📄 中文摘要
在部分决策相关状态仅通过带噪声测量获得,且训练与部署之间存在分布偏移的离线模仿学习场景中,标准的行为克隆(BC)方法面临挑战。这种设置会引入虚假的状态-动作关联,导致无论是在原始测量数据上进行条件化还是忽略测量噪声,标准的行为克隆策略在分布偏移下都可能收敛到系统性偏差的策略。为解决这一问题,提出一个通用框架,旨在处理此类复杂环境下的模仿学习。该框架的核心思想是利用因果推断的原理,识别并解耦测量误差与真实状态之间的因果关系,以及真实状态与决策行为之间的因果关系。通过构建一个因果图模型,明确区分观测到的带噪声测量、潜在的真实状态以及智能体的动作。
📄 English Summary
Causal Imitation Learning Under Measurement Error and Distribution Shift
Offline imitation learning (IL) presents significant challenges when decision-relevant state components are observed only through noisy measurements and a distribution shift occurs between training and deployment. Such scenarios inherently induce spurious state-action correlations, leading standard behavioral cloning (BC) — whether conditioning on raw measurements or disregarding them — to converge to systematically biased policies under distribution shift. A general framework is proposed to address these complex imitation learning environments. The core idea of this framework is to leverage principles of causal inference to identify and disentangle the causal relationships between measurement error and true state, as well as between true state and decision-making behavior. A causal graphical model is constructed to explicitly differentiate between observed noisy measurements, latent true states, and agent actions. Building upon this, a novel imitation learning algorithm is developed that can estimate the causal effect of true states on actions, thereby learning more robust and accurate policies in the presence of both measurement error and distribution shift.
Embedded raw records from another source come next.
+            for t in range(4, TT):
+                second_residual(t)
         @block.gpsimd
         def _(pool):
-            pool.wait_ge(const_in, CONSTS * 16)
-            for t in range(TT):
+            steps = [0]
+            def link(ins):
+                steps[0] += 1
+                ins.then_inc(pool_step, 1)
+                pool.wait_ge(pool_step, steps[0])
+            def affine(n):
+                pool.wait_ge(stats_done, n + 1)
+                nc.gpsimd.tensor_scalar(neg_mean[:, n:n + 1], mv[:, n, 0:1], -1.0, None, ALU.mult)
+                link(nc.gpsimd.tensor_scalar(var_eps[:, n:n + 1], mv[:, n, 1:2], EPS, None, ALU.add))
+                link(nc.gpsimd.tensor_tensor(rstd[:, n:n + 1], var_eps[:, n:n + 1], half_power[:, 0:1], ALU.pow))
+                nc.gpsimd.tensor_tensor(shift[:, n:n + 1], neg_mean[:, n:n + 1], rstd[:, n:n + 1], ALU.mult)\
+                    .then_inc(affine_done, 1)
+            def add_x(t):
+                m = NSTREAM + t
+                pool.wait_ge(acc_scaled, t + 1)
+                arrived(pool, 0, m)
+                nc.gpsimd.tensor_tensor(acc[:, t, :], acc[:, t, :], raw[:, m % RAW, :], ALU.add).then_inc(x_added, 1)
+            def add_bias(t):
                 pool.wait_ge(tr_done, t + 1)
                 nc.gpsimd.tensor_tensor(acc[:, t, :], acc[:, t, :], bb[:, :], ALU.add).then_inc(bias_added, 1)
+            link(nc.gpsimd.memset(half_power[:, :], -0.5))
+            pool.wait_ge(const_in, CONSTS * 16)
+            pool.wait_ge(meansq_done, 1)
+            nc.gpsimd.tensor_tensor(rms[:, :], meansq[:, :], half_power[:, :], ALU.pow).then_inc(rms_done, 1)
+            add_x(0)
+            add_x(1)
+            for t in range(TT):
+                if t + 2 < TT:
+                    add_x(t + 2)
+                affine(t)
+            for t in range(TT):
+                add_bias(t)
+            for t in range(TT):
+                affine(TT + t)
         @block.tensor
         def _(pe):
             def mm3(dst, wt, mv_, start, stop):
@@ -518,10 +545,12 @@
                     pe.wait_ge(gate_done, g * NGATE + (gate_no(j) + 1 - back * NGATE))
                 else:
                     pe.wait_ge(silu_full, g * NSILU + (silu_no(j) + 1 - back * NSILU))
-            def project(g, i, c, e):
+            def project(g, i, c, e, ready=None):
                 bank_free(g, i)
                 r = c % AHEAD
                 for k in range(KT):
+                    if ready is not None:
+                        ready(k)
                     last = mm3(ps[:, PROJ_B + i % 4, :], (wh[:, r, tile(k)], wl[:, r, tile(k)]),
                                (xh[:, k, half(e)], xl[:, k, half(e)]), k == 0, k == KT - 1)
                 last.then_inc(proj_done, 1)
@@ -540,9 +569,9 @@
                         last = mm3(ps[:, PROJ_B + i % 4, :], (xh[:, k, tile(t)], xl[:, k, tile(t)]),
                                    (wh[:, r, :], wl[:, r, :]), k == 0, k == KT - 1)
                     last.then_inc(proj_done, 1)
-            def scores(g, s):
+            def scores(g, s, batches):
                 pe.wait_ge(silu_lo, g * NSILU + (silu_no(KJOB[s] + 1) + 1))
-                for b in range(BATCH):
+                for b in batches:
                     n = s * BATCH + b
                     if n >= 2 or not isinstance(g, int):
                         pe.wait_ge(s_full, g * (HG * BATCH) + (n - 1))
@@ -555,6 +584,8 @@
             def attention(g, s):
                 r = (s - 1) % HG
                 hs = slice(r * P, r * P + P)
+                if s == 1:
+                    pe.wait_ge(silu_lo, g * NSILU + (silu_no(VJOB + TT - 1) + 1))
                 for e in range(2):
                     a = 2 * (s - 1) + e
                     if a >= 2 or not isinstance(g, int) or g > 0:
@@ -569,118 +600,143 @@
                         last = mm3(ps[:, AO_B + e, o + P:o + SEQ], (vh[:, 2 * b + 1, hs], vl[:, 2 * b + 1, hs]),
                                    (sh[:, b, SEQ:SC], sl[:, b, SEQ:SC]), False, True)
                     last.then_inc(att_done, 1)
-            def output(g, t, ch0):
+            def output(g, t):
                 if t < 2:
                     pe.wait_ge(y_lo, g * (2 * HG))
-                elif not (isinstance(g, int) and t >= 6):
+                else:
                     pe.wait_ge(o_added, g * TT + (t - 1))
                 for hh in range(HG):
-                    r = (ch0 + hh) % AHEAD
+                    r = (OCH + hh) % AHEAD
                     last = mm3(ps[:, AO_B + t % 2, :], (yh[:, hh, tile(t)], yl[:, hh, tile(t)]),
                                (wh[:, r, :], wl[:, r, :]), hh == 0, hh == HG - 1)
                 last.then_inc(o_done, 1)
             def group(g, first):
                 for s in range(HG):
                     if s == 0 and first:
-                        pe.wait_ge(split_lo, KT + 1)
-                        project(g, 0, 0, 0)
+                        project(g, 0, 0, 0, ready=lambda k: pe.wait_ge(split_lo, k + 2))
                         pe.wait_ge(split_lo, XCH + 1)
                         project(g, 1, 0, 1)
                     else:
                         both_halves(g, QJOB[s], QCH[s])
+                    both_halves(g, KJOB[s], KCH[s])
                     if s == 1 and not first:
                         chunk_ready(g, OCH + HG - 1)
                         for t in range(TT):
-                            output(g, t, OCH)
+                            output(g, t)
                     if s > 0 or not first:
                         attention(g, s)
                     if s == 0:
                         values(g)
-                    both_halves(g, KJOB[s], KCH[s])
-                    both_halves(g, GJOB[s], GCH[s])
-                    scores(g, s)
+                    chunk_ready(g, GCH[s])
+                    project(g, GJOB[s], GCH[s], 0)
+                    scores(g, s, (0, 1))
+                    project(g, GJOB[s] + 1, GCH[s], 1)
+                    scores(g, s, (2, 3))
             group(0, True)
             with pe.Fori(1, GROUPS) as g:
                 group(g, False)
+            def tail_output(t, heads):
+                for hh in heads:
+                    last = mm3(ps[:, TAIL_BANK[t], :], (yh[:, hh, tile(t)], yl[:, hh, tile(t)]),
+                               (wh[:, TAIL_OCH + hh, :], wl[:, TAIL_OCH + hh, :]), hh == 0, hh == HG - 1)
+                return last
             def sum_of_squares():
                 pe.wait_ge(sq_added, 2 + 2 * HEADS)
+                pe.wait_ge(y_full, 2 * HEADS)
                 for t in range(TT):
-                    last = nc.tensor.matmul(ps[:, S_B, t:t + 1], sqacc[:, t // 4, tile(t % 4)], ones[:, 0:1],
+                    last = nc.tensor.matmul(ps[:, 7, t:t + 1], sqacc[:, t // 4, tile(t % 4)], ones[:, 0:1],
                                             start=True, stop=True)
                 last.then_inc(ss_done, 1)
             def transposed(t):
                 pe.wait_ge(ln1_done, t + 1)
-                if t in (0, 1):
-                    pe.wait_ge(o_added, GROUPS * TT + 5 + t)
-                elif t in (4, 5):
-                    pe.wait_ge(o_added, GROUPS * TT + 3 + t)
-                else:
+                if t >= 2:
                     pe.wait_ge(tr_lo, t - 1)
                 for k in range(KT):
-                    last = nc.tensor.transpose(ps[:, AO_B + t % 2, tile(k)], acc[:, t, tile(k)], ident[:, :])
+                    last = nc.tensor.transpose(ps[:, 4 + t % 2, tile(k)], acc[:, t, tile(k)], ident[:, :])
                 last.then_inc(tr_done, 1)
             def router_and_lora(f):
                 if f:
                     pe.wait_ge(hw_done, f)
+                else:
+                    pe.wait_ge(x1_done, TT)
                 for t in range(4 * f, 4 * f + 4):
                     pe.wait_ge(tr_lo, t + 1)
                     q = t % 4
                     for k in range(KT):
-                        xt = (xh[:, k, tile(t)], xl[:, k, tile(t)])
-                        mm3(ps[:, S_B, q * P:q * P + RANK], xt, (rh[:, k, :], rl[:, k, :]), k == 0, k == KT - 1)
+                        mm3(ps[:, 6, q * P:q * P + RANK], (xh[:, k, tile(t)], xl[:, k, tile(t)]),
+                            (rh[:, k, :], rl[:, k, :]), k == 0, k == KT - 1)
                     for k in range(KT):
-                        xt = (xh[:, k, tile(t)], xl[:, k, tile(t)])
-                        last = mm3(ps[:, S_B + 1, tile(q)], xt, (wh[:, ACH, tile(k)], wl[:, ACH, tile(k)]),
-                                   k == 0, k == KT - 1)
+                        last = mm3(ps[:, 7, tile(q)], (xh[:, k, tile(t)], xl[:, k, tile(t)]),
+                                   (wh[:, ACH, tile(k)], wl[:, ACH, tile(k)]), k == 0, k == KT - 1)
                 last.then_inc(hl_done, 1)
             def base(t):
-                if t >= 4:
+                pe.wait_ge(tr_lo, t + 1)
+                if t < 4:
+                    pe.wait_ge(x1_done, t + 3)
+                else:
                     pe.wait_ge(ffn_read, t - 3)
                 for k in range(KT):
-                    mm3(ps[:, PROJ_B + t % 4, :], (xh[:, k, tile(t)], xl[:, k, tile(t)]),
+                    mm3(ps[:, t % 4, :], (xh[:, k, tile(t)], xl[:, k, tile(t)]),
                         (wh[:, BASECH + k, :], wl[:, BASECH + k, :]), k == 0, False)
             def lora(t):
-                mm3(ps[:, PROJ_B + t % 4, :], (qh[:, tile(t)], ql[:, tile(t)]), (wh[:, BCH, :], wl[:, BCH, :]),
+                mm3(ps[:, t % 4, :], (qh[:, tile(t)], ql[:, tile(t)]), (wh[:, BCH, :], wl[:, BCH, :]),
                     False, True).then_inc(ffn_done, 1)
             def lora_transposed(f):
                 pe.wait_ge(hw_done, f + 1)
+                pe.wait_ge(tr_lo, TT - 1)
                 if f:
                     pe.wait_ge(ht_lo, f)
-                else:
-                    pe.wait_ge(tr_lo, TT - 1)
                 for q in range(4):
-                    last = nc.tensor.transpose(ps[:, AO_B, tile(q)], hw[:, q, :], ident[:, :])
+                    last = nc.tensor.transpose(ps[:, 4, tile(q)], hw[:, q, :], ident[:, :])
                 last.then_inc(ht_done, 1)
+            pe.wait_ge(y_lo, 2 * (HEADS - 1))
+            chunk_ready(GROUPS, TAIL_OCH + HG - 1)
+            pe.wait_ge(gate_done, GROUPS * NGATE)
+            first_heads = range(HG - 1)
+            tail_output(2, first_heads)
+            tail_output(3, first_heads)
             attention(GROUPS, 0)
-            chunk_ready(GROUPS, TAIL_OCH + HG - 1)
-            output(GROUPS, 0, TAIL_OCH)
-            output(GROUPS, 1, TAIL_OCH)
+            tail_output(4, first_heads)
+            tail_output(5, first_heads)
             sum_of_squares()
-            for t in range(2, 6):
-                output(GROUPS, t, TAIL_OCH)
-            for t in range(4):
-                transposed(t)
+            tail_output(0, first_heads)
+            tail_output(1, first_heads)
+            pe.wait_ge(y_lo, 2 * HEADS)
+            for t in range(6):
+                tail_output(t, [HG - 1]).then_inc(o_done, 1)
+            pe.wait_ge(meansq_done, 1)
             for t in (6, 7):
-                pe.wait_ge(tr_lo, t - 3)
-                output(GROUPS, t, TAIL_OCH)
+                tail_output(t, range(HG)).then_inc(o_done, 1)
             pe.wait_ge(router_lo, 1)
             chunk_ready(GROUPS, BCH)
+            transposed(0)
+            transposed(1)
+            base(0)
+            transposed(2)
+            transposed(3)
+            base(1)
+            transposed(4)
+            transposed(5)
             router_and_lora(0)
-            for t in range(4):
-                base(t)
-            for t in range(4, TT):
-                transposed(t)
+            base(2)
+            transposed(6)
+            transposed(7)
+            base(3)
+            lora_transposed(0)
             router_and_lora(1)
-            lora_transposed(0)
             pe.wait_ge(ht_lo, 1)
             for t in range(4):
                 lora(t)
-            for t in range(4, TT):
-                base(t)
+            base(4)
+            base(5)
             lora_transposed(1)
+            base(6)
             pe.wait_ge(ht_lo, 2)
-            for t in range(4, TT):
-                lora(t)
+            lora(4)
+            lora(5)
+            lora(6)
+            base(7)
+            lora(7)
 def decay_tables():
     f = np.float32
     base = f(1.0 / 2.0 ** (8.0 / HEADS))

Specifically, the method first infers unbiased state information, truly influential for decision-making, from noisy observations through counterfactual reasoning or structural causal models. Subsequently, imitation learning is performed based on this debiased state information. By explicitly modeling causal relationships, the approach effectively avoids policy degradation caused by spurious correlations, even when the training data distribution differs from the deployment environment. Experimental results demonstrate that, compared to traditional behavioral cloning methods, this framework significantly enhances policy generalization and performance across various scenarios involving measurement error and distribution shift.